Specify 0 to cause an unlimited number of 'semi-permanent' threads to be created on an 'as-needed' basis. With this option, a thread is created to service an I/O request for a device if one doesn't already exist, but once the I/O is complete, the thread enters an idle state waiting for new work. If a new I/O request for the device arrives before the timeout period expires, the existing thread will be reused. The timeout value is currently hard coded at 5 minutes. Note that this option can cause one thread (or possibly more) to be created for each device defined in your configuration. Specifying 0 means there is no limit to the number of threads that can be created.

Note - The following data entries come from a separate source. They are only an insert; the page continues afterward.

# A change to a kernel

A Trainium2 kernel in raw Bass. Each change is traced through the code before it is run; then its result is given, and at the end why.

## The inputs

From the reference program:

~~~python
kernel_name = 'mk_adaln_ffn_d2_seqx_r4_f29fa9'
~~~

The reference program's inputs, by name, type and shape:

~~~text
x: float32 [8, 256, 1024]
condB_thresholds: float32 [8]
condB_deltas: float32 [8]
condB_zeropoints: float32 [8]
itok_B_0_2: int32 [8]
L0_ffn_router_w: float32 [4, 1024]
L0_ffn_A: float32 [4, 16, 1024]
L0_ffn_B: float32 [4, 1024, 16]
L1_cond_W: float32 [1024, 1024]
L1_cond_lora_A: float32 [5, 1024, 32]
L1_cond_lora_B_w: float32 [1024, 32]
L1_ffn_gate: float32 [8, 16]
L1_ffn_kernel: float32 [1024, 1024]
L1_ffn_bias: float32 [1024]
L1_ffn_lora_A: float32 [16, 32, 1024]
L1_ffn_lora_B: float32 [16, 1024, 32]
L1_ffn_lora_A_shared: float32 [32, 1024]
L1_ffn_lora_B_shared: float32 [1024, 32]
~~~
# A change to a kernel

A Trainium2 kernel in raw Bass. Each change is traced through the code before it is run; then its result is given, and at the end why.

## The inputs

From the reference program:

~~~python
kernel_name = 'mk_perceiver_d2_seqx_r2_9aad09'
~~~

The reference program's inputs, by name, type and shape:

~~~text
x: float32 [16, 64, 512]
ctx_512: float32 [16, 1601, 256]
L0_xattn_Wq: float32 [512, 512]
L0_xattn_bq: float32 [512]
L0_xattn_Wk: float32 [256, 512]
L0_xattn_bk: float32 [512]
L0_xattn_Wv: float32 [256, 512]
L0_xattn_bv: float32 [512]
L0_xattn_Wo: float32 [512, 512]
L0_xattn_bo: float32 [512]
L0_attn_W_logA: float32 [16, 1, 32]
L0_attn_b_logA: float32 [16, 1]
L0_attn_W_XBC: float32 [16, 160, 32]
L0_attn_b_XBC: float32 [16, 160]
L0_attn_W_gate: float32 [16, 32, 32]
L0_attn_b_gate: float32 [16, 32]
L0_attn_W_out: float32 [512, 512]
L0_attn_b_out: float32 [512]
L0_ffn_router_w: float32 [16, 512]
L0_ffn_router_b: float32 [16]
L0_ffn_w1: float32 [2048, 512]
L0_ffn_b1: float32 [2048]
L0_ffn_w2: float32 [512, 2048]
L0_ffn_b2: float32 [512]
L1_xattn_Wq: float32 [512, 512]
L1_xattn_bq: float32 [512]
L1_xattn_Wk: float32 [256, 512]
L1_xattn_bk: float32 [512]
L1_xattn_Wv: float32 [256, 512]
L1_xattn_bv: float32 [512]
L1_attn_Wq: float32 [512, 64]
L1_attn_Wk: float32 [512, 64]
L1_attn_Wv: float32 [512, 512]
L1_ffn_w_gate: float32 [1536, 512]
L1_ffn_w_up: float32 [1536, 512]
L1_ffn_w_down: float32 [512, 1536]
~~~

Specify a value from 1 to n to set an upper limit to the number of threads that can be created to service any I/O request to any device. Like the 0 option, each thread, once done servicing an I/O request, enters an idle state. If a new request arrives before the timeout period expires, the thread is reused. If all threads are busy when a new I/O request arrives however, a new thread is created only if the specified maximum has not yet been reached. If the specified maximum number of threads has already been reached, then the I/O request is placed in a queue and will be serviced by the first available thread (i.e. by whichever thread becomes idle first). This option was created to address a threading issue (possibly related to the cygwin Pthreads implementation) on Windows systems.

The default for Windows is 8. The default for all other systems is 0.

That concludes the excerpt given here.